++++ Information supplied

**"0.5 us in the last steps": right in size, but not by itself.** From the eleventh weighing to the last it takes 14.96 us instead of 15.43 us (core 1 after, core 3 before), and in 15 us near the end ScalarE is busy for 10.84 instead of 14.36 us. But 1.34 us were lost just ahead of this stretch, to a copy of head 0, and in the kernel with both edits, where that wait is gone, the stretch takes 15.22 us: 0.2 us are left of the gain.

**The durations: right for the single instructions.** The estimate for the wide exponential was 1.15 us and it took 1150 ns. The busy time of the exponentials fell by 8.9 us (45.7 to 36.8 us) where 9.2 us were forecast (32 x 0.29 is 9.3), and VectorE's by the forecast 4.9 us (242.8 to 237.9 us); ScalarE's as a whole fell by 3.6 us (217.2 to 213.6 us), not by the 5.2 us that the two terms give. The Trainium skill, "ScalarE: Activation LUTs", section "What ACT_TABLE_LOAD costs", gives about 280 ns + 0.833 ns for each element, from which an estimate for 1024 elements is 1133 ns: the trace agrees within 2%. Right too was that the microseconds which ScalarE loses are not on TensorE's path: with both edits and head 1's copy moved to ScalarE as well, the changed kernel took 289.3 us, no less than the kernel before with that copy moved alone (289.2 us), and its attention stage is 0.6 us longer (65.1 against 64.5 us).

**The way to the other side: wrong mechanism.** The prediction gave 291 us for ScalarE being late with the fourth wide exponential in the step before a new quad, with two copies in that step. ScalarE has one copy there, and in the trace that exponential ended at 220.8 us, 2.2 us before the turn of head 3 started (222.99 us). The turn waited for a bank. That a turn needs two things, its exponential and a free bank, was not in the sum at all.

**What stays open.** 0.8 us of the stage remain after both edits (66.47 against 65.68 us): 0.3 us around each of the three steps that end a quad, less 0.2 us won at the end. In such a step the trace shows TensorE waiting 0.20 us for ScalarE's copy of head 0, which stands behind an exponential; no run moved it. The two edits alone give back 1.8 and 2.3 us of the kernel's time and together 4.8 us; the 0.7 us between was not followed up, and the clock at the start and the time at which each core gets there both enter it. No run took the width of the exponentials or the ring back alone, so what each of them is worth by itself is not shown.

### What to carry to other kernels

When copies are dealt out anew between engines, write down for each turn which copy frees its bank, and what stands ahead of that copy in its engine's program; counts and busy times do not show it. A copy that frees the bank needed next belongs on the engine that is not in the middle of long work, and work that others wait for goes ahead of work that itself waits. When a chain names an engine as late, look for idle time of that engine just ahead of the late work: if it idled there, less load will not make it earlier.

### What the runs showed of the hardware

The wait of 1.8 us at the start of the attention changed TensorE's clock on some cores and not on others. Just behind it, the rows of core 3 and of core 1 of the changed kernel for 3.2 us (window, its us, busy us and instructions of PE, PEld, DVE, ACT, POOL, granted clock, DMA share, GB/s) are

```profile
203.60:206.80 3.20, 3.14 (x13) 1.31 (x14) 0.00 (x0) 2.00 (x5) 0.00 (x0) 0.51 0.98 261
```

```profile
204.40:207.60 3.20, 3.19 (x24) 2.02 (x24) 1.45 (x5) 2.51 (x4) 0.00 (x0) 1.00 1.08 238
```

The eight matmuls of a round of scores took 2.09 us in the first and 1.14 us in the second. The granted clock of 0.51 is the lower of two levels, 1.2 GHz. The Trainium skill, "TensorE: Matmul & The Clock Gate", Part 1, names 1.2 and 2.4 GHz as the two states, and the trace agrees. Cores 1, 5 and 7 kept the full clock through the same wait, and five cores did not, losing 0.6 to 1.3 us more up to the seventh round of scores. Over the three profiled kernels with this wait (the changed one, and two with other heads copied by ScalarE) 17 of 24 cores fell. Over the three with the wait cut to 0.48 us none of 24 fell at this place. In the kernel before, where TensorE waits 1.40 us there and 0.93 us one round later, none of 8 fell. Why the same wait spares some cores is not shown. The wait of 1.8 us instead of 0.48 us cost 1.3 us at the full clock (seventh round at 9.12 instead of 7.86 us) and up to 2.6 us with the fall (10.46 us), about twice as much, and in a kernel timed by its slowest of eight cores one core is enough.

++++++++
++++ Information supplied

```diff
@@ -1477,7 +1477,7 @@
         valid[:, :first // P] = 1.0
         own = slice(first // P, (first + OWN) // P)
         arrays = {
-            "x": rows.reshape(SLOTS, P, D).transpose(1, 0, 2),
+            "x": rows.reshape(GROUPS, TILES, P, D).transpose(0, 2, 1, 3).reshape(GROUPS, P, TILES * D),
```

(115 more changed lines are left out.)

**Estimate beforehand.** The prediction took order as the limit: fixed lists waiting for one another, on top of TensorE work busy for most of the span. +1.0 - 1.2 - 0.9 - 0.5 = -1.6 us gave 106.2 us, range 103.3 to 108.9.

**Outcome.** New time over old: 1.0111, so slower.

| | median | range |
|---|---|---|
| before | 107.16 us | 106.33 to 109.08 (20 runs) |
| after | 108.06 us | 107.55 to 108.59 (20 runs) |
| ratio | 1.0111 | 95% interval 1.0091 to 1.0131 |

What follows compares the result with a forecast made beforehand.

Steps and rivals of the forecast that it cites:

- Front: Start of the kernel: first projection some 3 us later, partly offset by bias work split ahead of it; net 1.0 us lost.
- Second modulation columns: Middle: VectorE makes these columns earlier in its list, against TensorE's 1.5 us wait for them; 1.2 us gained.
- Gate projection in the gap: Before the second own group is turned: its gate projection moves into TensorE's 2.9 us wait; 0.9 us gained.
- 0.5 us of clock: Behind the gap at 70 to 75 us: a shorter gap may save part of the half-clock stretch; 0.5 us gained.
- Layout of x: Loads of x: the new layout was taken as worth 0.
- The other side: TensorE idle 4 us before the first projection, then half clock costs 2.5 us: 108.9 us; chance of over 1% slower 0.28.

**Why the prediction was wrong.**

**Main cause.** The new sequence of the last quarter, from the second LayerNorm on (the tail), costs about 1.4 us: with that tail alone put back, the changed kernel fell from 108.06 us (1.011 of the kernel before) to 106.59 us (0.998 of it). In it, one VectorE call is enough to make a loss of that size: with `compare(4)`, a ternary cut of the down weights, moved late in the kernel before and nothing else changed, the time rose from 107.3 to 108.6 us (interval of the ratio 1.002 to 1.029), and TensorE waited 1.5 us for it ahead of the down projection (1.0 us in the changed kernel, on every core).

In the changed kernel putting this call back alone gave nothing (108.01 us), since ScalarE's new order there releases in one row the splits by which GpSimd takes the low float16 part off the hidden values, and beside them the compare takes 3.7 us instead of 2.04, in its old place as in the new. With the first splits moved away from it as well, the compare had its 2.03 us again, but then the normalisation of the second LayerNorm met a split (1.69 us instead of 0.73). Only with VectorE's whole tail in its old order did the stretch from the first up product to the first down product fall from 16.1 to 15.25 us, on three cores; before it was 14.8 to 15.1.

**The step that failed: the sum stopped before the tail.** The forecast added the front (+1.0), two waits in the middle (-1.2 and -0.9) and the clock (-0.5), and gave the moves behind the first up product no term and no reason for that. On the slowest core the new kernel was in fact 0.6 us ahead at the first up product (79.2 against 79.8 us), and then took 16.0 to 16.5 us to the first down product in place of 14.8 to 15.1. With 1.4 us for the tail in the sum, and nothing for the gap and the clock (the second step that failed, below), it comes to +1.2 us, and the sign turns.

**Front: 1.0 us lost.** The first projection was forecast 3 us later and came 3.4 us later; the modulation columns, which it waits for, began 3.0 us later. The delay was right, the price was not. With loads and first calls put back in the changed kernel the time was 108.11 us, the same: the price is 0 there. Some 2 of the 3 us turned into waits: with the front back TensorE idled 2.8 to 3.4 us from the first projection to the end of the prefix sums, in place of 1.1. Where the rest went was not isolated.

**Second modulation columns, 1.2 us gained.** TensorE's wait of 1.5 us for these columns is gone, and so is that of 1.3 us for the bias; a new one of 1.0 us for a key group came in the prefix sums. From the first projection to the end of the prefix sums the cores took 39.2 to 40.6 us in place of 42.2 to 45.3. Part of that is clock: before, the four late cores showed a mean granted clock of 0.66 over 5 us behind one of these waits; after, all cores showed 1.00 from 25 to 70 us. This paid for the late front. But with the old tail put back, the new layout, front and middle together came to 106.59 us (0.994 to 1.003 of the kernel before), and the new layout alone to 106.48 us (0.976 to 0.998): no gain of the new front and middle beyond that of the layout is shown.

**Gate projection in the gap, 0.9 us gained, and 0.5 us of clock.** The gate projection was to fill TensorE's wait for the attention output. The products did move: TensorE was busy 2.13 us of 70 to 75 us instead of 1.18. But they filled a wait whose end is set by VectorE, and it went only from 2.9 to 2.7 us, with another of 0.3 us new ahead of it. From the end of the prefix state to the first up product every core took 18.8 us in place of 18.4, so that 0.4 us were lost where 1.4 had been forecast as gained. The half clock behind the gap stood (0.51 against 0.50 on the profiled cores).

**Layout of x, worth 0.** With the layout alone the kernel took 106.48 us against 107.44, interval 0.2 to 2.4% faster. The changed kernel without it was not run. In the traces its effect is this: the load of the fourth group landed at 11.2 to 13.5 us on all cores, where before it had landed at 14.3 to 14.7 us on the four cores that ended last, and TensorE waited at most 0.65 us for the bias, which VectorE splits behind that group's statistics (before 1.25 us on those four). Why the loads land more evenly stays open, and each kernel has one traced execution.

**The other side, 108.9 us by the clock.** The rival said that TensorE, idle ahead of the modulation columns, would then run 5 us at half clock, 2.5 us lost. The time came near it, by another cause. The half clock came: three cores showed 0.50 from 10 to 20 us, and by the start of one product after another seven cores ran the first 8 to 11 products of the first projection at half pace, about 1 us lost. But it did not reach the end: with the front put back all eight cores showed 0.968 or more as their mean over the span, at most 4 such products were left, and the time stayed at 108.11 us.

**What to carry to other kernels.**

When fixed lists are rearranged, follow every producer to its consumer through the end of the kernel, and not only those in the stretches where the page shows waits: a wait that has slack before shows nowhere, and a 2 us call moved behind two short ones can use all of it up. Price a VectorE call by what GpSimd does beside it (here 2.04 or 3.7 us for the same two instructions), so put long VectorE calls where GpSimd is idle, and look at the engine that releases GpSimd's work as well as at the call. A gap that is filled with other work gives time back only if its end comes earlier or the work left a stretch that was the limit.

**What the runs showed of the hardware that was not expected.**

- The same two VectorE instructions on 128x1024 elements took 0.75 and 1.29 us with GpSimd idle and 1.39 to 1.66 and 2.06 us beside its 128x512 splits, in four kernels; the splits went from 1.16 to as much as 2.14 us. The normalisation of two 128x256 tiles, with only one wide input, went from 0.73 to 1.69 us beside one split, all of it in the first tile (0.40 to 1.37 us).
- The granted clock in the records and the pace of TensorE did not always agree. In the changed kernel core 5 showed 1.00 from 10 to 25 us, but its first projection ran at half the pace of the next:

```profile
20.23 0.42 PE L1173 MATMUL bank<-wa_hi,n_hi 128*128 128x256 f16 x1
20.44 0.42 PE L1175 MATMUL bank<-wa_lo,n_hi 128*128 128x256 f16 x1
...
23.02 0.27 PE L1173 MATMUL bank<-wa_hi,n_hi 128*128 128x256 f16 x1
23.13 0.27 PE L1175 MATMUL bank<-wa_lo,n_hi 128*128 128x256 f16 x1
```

++++++++

→ **Your task**: In the records above, the lines containing the string "layout" should be counted; give only the total.

→ **Response to this exercise**: 3